ABC The World Today

  • Transcript, E&OE
Subjects: Free Trade Agreements with the United Kingdom and European Union; Trans-Pacific Partnership (TPP).
05 September 2016

ELEANOR HALL: Malcolm Turnbull has begun laying the groundwork for a post-Brexit free trade deal with the UK, during a meeting with his British counterpart, Prime Minister Theresa May. And Australia's Trade Minister Steve Ciobo is heading to London later this week, where he too will discuss a trade deal with Britain. But the Minister is also keen to keep the Australia - EU trade negotiations on track. He spoke to political reporter Tom Iggulden in Canberra ahead of his trip.

STEVEN CIOBO: We've got well developed discussions underway with the European Union with a view to commencing free trade negotiations, I hope, in the first half of next year. Obviously, with the UK exiting the European Union, there'll be opportunities to build on the strong historical bonds that we have.

TOM IGGULDEN: Was the Brexit a handbrake, if you like, on a move toward an FTA with the EU?

STEVEN CIOBO: No. Truthfully, we've not seen any impact in terms of our discussions with the European Union. The UK decision and the referendum was a surprise for many, but that no withstanding, that decision having now been taken means as I indicate this week I'll be having conversations the European Union pursuing Cecilia Malmström, my trader counterpart from the EU, about what opportunities exist to continue progressing our discussions. But also, to have discussions such as those with Secretary Fox, my UK counterpart to look at the opportunities that exist with respect to building on our relationships.

TOM IGGULDEN: What about the domestic climate here in Australia? We have seen the election of a series of quite protectionist minded politicians, particularly in the new senate here. Will you have that in the back of your mind as you go forth into Europe and put these issues on the table?

STEVEN CIOBO: Look I'm very respectful about the concern, the alienation that some Australians have with respect to free trade, but I think it's important to reinforce that protectionism, that protectionist instincts are not the way forward. The fact is that Australia's standard of living, which has seen GDP growth for 25 years, which has seen national prosperity continue to increase is a consequence of numerous factors, but one of the most significant has been our willingness to engage with the world. We do not advance Australia's national interest. We don't advance Australia's national prosperity by turning our back on reaching trade agreements with other countries around the world because that drives jobs and it drives economic growth.

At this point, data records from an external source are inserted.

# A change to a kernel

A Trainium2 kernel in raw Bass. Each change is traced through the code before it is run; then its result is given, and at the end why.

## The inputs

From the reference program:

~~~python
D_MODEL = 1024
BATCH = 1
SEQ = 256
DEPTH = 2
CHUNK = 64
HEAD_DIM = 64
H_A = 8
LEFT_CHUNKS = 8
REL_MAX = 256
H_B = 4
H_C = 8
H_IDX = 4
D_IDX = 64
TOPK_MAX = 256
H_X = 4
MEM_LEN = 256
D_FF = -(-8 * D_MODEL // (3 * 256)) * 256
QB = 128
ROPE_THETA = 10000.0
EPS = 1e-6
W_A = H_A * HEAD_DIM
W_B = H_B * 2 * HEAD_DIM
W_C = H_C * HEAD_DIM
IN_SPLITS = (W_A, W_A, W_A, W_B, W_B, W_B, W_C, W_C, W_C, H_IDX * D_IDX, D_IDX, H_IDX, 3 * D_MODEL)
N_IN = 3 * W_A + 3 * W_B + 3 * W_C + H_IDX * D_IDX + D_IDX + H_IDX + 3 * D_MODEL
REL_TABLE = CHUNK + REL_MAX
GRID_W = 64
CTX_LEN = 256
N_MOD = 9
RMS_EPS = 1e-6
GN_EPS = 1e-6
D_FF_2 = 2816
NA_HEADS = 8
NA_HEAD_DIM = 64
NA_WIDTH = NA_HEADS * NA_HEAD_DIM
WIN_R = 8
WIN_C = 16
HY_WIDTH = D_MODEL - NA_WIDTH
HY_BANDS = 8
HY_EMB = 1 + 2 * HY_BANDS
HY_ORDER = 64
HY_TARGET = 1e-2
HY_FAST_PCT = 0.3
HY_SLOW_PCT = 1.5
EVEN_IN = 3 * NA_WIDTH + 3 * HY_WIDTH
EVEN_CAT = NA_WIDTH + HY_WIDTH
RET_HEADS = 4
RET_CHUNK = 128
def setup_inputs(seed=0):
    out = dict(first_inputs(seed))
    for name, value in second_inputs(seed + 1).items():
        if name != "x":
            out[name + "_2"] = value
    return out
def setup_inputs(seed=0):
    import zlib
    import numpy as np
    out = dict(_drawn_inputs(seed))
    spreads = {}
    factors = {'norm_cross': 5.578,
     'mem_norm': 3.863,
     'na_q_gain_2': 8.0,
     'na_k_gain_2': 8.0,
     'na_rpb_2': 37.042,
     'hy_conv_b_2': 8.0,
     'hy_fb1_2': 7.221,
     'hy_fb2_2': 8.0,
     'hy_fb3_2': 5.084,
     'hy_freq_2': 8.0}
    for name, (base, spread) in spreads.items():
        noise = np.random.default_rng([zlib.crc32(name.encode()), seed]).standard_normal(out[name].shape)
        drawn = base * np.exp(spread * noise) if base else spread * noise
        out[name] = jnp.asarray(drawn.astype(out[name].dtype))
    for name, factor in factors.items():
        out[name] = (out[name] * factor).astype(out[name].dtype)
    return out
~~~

TOM IGGULDEN: Turning now to the Trans-Pacific Partnership, time has all but run out in the United States for Congress to ratify that deal. How much of a blow would it be to America's prestige in our part of the world for that deal to fall over?

STEVEN CIOBO: Well, time hasn't run out, the clock is still ticking, and the fact is that all the opinion and advice within the US tends to indicate the lame duck session, that is the period after the presidential election and prior to the inauguration, represents the best opportunity for the Americans to look at ratifying the TPP. Whether that happens or not, only time will tell, but I'm certainly not going to be writing it off at this stage.

TOM IGGULDEN: Substantial alterations to that deal, though, would seem to be on the cards whatever happens in that lame duck session as you point out. Would that from Australia's point of view require a renegotiation of the terms?

STEVEN CIOBO: Look, there is no way that we have a renegotiation around the terms of this agreement. The agreement's been struck.

TOM IGGULDEN: Have you communicated that to your American counterparts?

STEVEN CIOBO: Certainly have, yes. There's sensitivities, like any trade agreement as I said, sensitivities around all sides. The agreement that was reached is an agreement that represents the best efforts of all 12 member countries that were involved, there's no scope for renegotiation on those issues.

ELEANOR HALL: That's the Trade Minister Steve Ciobo speaking to Tom Iggulden.